The old man was the 'mash' man, deciding when the mash was "cured" just right to produce liquor of the proper strength and consistency.
Albert seldom came on premises, but did occasionally as he hauled loads of grain and sugar from distant stores to prevent snoopers getting wise to the operation. At such times, the last two miles of the haul were by horseback, after unloading the wagon in some remote cabin in the hills.
During the winters of this period, I lived at Esther and went to school there. The operation of the still was temporarily abandoned because of the cold and snowy weather.
Another summer came, and as I sat on the big rock close to the spring house, a noise like a herd of wild cattle, came from the hillside above. A group of men, there must have been twenty or twenty-five of them stopped beside me and asked such questions as "What's your name?" "Do you know where old Forshee's still is located?" "Where is the trail to the still?" I was very honest and gave them my name and where I lived. Most of the men knew me, and the questions were brief - after all they wanted the old man, not me.
The men lined up, side by side, completely across the valley and up each side, trying to find a trail leading to the still. They turned over leaves, kicked shrubs and examined rocks and logs with great care and thoroughness. Eventually they gave up and went back up the hill, disappointed. The Forshee clan were not that naive, each trip to the still, carrying sugar or grain, etc was by a different route. There never was a trail.
And so, this writer went West, never returned to Pike Run except on rare visits, even to this day.
Old John Thomas Forshee was 68 years old when the Sheriff and a posse caught his red-handed. It must have given the "law" a great satisfaction to catch the 68 year old hillbilly, who had eluded them for so many years, and fight him for possession of a gallon jug full of home made liquor!
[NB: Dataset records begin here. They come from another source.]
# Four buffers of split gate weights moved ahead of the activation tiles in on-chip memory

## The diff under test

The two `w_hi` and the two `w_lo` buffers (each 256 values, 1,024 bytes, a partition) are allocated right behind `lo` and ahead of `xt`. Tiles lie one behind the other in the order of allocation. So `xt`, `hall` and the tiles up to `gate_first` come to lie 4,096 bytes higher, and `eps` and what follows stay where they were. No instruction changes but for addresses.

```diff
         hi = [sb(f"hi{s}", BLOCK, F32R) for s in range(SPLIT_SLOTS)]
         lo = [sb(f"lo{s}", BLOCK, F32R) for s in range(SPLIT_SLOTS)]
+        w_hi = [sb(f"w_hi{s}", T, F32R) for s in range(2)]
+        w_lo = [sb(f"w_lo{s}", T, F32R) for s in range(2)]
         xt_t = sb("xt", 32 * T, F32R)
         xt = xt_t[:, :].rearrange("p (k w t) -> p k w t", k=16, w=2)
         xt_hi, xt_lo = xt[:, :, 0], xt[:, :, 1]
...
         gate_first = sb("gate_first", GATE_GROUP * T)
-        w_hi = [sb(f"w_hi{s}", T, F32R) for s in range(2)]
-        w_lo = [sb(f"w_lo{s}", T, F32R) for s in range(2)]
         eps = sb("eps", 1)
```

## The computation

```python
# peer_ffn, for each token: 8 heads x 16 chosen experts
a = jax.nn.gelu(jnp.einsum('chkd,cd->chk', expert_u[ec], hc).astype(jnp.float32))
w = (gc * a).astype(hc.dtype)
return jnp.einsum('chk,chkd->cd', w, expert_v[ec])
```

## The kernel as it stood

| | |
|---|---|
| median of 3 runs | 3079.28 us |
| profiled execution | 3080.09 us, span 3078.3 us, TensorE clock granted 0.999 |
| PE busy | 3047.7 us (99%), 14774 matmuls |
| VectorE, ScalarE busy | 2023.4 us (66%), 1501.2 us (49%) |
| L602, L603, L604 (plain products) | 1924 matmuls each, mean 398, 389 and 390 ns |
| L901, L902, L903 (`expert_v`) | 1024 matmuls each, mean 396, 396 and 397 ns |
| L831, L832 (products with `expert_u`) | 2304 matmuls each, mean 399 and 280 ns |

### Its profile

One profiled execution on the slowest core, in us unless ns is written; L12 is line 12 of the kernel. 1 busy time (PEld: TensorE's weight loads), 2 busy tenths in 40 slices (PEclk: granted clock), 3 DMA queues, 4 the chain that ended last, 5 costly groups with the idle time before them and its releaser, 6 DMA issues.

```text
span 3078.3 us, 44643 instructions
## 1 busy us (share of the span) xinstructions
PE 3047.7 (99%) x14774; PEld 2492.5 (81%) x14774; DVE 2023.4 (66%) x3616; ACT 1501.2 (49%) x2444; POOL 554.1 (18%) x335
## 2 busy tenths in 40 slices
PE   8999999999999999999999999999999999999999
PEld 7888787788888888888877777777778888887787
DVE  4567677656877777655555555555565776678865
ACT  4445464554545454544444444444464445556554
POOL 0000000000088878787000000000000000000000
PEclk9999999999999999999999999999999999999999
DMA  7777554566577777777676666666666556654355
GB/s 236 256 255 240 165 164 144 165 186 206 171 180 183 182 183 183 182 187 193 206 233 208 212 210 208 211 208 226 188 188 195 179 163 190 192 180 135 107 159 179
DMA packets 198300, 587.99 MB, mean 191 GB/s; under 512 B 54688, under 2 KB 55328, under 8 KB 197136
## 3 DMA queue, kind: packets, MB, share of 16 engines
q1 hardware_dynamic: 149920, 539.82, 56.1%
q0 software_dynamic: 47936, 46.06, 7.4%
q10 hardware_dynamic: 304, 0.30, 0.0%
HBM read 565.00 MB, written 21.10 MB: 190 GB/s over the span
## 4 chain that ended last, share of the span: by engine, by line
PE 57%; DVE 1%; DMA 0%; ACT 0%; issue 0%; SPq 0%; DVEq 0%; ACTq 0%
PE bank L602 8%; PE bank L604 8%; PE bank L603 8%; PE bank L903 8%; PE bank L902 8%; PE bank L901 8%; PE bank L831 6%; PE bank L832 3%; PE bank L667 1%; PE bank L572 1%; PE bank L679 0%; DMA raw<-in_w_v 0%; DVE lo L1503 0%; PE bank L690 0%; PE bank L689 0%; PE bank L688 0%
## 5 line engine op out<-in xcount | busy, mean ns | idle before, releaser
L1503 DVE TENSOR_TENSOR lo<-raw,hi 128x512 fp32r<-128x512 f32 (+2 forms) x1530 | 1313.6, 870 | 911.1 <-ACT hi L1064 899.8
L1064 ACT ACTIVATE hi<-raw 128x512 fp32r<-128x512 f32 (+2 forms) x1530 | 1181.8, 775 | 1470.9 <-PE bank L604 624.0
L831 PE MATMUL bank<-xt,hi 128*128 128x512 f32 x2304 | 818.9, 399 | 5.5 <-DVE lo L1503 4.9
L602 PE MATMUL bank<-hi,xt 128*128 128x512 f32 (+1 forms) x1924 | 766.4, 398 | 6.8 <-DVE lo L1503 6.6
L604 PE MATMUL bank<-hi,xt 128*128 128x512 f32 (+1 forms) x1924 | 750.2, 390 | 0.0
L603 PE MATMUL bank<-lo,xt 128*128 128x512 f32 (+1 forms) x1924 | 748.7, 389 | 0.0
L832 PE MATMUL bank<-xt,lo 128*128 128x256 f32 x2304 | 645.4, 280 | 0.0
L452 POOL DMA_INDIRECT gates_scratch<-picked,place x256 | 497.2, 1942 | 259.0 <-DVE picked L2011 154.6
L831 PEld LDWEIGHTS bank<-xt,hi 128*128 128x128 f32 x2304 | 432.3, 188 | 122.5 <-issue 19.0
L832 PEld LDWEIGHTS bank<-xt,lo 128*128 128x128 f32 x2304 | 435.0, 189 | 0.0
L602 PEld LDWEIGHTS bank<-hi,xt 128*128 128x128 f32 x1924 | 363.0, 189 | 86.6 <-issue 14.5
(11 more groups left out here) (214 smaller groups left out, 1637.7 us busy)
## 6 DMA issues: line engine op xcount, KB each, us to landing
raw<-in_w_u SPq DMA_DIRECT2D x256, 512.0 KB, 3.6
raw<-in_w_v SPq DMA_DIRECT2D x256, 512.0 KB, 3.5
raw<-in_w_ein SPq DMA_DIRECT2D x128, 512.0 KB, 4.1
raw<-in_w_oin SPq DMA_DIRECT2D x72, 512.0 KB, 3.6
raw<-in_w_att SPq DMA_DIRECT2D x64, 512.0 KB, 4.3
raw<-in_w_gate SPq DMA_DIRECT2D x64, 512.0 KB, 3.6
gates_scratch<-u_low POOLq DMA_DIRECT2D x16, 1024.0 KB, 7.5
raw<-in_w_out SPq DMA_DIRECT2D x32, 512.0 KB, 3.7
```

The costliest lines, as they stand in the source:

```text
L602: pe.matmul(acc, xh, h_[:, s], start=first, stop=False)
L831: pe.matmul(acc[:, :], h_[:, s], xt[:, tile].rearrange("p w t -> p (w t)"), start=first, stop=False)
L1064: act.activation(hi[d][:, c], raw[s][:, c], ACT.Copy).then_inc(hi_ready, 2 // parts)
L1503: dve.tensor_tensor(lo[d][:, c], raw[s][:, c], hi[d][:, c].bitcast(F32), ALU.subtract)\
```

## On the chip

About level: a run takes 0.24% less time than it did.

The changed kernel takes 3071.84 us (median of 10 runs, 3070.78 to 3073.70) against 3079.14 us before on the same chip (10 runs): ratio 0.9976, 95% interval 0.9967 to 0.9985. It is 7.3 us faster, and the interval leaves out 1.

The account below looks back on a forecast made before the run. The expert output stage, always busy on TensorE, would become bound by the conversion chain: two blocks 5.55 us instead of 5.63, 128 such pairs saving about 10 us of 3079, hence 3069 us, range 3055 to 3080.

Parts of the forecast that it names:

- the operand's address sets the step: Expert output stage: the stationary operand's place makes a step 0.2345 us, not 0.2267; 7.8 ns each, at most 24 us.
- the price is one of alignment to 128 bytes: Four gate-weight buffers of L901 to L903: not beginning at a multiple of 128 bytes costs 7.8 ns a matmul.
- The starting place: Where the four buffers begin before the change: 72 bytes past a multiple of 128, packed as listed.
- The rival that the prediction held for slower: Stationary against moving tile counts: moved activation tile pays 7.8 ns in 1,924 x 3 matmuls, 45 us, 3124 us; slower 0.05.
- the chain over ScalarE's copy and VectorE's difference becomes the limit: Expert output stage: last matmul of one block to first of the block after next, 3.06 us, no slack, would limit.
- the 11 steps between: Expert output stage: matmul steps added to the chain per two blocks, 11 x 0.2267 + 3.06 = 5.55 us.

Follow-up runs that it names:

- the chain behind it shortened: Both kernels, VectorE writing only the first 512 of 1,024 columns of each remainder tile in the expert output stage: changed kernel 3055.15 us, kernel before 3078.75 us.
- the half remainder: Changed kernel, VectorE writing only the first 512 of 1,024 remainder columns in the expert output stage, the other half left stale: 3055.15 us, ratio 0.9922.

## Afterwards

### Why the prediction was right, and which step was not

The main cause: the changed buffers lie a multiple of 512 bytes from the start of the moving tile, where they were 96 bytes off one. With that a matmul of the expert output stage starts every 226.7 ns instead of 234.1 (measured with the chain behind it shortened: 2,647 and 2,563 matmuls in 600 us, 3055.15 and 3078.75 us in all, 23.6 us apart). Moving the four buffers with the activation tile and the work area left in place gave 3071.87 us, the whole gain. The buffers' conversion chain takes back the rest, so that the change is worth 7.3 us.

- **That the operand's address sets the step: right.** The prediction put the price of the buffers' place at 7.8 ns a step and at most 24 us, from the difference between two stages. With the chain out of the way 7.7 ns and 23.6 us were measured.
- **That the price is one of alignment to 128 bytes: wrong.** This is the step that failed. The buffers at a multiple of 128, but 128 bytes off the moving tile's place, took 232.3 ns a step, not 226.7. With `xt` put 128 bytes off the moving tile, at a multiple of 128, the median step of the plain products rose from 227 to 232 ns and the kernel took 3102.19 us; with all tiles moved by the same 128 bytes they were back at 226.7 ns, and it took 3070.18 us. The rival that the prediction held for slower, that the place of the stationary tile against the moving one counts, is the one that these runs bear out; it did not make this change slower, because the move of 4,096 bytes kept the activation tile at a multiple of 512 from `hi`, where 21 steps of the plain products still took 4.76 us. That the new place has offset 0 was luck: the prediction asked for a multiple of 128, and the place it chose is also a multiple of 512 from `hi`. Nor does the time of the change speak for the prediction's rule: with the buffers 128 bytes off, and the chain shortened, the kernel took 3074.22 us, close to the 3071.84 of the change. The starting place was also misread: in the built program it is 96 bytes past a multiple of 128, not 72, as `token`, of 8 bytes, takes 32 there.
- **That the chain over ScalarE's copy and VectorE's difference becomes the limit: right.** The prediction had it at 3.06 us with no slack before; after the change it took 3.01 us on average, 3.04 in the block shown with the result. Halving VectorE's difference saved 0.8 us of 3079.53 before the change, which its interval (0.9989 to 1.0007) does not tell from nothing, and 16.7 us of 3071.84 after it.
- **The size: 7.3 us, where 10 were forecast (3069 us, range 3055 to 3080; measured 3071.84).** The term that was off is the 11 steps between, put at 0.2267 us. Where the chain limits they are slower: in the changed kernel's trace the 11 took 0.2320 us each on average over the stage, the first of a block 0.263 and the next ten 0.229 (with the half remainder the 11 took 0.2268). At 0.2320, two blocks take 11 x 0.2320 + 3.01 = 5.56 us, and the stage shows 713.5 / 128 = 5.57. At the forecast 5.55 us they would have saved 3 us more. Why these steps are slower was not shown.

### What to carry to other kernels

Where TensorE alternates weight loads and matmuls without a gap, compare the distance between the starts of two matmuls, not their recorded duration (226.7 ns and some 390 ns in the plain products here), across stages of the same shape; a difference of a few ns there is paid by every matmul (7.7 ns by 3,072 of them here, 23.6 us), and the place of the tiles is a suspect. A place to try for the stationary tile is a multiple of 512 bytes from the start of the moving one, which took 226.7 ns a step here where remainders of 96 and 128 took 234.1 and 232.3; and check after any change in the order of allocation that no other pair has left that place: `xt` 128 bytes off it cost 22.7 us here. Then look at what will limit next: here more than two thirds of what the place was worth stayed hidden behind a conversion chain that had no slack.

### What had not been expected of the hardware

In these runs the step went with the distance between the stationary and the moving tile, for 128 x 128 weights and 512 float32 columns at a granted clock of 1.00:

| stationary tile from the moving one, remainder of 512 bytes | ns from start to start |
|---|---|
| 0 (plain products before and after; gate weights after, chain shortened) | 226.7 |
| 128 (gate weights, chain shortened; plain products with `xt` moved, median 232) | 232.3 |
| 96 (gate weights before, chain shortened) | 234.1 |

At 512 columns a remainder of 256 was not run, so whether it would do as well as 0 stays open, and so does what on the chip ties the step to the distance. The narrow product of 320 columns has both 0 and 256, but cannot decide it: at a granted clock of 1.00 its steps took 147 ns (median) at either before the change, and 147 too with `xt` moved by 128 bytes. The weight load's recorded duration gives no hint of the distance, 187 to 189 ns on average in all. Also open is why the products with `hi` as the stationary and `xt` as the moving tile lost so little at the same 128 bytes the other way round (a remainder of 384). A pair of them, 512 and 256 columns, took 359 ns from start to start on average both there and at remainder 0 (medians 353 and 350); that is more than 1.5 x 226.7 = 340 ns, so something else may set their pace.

The old man was given 10 years, but it turned out to be a life sentence. In 1927 he was dying and they turned him loose to spend his last days in the Pike Run Hills, where he had lived for so long, and where he had raised his family. He was 72 years old ad his hair was snow white when he died.
Not long after John Thomas was sentenced, Sam Doss was assassinated in his own home. Sam was said to be one of the leaders who finally affected the capture of the old man Forshee, and it was a foregone conclusion that Willie would be questioned. Willie was home when Doss was killed, so the questioning was brief."